L’application d’un tel schéma suppose des critères de réponse thérapeutique, des critères de rémission ou de faible niveau d’activité, fiables et adaptés à la pratique courante.
Il convient également d’analyser les causes de l’échec, c’est-à-dire de la non‑obtention du faible niveau d’activité, et de différencier l’inflammation du reste, avec en particulier la reconnaissance d’un syndrome douloureux résiduel avec les douleurs nociplastiques [10], et également l’association et la potentielle interférence avec une fibromyalgie [3, 11, 12]. Dans cette considération, la prise en compte de l’existence et de l’évolutivité de manifestations extrarhumatologiques peut également avoir son importance. Il convient aussi de fixer une durée minimale pour l’évaluation de l’échec mais également l’évaluation de l’état de rémission ou de faible niveau d’activité, cela pour ne pas se précipiter et ne pas “griller” trop vite les différentes cartouches utilisables.

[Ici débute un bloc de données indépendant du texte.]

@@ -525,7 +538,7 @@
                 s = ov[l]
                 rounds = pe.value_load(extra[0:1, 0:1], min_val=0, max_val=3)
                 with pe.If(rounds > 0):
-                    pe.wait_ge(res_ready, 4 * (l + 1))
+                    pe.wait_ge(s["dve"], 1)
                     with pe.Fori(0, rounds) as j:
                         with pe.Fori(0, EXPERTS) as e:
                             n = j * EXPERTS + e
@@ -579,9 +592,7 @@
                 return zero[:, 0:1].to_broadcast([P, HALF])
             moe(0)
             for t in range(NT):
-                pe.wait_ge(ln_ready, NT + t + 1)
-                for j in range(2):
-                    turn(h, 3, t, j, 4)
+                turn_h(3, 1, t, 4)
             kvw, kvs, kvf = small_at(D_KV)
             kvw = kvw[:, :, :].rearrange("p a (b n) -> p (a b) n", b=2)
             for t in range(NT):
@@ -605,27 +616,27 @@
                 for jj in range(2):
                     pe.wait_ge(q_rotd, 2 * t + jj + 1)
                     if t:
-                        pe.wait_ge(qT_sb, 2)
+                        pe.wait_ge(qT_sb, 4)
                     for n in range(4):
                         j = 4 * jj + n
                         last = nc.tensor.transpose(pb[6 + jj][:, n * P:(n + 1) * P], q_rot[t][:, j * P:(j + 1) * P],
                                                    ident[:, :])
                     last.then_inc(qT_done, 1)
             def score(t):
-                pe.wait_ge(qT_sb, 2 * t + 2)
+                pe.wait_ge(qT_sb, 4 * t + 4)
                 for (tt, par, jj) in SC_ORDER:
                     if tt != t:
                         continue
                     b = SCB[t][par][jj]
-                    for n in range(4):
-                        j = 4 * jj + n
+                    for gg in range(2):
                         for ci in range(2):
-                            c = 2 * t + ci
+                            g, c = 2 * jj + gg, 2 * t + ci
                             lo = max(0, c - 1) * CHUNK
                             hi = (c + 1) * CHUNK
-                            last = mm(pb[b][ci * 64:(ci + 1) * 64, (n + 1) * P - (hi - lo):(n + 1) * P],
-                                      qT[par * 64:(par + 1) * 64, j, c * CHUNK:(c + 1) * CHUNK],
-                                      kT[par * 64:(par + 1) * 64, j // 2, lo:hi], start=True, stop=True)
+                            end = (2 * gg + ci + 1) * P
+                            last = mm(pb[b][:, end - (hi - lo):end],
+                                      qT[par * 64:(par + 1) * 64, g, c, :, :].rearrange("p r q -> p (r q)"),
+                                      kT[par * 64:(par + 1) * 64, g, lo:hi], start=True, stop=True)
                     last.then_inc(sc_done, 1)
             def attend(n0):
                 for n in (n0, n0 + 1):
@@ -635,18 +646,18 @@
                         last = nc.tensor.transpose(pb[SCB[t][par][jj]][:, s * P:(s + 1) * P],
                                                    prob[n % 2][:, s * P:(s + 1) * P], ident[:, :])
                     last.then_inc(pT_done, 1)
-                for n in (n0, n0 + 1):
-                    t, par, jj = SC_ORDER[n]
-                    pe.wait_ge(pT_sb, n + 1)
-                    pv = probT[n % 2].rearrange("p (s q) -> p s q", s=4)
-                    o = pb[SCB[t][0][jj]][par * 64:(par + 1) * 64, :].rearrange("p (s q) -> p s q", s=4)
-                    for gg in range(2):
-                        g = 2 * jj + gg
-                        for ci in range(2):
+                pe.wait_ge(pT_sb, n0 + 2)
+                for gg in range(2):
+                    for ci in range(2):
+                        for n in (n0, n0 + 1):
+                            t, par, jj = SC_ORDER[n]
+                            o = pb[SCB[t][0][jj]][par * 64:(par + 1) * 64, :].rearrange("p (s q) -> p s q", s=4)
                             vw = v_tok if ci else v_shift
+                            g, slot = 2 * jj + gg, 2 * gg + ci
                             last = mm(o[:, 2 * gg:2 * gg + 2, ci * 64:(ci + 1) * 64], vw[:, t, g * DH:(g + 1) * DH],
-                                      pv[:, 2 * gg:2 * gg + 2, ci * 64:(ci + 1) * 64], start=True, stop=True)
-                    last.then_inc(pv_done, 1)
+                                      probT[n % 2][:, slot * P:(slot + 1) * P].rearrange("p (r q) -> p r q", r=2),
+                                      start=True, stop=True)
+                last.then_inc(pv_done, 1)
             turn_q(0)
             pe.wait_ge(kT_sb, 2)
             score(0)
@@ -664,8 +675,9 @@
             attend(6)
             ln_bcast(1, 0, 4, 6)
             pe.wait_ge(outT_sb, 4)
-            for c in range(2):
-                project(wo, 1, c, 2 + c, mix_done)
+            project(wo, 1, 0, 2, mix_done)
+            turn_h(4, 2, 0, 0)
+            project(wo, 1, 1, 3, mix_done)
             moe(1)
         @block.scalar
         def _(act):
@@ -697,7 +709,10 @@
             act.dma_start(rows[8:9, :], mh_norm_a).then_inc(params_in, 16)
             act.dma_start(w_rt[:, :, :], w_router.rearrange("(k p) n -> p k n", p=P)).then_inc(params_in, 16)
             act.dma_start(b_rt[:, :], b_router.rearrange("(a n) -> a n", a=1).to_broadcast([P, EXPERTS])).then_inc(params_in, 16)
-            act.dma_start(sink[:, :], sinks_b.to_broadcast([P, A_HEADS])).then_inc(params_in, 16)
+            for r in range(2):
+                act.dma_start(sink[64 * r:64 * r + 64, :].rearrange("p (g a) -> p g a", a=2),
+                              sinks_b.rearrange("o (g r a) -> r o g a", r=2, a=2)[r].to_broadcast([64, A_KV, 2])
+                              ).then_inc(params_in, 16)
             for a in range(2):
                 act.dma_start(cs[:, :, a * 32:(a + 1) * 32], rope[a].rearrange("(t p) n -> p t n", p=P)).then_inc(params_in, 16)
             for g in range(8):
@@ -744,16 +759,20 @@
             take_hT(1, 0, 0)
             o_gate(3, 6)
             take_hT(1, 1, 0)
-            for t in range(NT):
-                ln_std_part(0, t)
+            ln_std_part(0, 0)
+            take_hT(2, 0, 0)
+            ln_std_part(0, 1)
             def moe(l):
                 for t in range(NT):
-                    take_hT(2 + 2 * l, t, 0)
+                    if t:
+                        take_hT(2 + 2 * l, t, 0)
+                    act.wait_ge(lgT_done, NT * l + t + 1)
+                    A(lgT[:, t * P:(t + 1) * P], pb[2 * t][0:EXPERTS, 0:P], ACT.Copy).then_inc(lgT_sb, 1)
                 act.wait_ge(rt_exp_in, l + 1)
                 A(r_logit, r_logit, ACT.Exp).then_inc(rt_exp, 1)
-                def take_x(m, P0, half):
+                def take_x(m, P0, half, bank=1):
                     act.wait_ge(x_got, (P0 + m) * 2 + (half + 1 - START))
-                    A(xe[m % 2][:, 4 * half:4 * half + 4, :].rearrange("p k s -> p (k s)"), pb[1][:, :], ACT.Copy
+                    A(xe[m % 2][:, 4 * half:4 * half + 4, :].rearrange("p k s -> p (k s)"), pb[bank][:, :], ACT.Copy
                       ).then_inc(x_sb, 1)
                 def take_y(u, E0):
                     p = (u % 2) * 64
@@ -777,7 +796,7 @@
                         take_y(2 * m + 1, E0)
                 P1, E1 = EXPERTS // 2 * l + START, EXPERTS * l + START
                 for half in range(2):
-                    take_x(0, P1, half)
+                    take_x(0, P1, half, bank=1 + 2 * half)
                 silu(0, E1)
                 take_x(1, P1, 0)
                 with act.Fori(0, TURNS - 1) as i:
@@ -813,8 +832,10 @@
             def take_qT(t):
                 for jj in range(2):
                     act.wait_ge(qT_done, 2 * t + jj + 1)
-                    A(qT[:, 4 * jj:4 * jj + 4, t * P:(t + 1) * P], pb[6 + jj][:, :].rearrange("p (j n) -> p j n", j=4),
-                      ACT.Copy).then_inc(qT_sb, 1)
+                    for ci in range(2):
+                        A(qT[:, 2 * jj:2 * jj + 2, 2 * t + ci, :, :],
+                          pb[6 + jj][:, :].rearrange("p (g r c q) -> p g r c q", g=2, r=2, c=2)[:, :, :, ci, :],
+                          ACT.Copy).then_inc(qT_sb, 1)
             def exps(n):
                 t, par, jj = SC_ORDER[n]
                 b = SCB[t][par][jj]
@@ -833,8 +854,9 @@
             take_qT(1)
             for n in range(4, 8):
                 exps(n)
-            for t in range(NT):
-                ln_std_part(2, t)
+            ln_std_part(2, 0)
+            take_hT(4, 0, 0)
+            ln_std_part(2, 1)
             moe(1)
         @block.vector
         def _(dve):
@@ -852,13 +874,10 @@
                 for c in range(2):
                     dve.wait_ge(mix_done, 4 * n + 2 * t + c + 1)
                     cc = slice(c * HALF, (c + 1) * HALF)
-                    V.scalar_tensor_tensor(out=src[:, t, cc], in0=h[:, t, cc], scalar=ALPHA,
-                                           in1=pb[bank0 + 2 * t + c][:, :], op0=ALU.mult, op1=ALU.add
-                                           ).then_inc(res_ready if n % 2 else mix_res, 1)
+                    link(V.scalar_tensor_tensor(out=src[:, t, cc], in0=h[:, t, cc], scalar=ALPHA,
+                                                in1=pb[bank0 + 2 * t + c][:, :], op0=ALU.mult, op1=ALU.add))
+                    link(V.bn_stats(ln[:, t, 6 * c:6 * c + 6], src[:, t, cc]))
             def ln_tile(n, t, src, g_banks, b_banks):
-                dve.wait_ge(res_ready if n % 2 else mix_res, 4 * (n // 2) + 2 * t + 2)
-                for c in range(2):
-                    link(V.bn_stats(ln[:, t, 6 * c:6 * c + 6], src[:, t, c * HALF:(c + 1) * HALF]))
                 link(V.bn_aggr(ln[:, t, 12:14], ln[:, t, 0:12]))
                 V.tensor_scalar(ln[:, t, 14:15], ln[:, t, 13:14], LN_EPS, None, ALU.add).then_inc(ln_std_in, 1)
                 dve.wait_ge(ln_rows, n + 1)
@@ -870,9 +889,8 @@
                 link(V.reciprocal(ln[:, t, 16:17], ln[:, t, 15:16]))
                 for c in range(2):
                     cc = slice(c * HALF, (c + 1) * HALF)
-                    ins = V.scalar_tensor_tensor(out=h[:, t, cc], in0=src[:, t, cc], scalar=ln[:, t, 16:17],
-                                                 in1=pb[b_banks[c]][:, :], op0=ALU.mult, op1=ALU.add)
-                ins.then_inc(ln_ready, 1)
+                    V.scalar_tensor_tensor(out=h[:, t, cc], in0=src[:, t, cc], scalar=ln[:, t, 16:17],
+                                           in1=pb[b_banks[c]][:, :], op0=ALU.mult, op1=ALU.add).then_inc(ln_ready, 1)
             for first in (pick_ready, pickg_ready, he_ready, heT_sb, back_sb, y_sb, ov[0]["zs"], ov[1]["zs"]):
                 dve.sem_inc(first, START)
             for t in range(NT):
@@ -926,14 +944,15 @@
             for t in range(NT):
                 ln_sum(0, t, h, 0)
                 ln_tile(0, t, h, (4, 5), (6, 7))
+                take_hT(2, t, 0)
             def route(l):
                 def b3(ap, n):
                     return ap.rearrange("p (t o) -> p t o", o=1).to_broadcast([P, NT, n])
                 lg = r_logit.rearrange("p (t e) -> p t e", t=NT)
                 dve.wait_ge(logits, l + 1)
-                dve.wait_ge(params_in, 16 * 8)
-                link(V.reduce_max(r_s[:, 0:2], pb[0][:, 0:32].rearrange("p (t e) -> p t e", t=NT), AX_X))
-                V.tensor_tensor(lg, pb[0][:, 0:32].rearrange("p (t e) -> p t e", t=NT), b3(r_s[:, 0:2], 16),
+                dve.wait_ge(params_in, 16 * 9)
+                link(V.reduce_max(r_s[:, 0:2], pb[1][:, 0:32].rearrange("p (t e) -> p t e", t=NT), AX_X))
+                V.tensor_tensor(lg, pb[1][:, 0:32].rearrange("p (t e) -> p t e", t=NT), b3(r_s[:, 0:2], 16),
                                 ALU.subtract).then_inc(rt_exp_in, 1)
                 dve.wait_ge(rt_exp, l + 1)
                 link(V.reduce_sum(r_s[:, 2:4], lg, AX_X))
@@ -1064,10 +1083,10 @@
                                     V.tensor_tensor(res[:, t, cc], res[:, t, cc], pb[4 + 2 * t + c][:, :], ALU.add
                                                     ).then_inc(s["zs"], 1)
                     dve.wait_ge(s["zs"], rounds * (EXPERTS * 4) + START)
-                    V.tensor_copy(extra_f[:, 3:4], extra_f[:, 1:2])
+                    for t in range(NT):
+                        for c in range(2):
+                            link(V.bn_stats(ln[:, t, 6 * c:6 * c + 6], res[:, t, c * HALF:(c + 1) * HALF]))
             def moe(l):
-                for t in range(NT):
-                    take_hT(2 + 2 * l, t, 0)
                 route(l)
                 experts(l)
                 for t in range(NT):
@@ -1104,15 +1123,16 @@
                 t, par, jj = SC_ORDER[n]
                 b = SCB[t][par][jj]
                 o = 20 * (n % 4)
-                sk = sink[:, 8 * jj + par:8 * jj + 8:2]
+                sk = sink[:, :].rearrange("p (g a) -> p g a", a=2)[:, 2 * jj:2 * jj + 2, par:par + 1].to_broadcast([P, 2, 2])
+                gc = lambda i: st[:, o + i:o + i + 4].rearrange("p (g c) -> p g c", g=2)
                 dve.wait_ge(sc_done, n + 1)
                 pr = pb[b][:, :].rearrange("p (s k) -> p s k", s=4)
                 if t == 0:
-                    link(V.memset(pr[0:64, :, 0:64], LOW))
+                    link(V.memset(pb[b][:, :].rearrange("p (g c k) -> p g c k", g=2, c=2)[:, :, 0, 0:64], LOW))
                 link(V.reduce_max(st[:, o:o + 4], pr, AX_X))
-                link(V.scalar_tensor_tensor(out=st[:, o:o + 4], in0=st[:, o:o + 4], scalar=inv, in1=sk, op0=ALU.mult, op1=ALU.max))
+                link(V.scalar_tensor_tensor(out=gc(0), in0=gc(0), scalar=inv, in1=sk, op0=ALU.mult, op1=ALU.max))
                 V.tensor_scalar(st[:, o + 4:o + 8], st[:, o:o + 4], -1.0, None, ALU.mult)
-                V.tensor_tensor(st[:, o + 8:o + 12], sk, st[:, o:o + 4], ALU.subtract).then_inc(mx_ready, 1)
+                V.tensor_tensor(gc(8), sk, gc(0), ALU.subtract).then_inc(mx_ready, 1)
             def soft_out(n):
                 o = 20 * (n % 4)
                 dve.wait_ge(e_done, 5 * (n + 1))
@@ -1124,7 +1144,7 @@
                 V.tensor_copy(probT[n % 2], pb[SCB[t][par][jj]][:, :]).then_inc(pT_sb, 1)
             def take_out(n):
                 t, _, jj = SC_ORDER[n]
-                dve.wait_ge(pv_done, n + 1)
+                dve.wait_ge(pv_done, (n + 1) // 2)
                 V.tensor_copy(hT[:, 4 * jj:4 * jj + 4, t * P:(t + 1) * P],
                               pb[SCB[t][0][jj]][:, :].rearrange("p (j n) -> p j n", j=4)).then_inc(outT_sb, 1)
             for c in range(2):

Ce n’est pas parce que l’on a la possibilité de changer de traitement qu’il faut le faire. Cela s’articule en 2 éléments principaux : premièrement, être certain du diagnostic de spondyloarthrite, deuxièmement, s’assurer que les éléments symptomatiques faisant parler de non-contrôle de la maladie (cible thérapeutique non atteinte) sont bien liés à la maladie et à son évolution inflammatoire. L’adaptation thérapeutique ne se limite pas à la seule modulation des traitements ciblés, il est important de rappeler la place des traitements non pharmacologiques, avec la possibilité de leur adaptation dans un but d’optimisation globale de la prise en charge du patient, parallèlement à l’emploi de traitements immunopharmacologiques sophistiqués.
Ces différents aspects sont envisagés dans la dernière révision des recommandations nationales de prise en charge des patients atteints de spondyloarthrite [13]. Finalement, le rhumatologue a toutes les cartes en main, avec beaucoup d’atouts, à lui de bien les utiliser.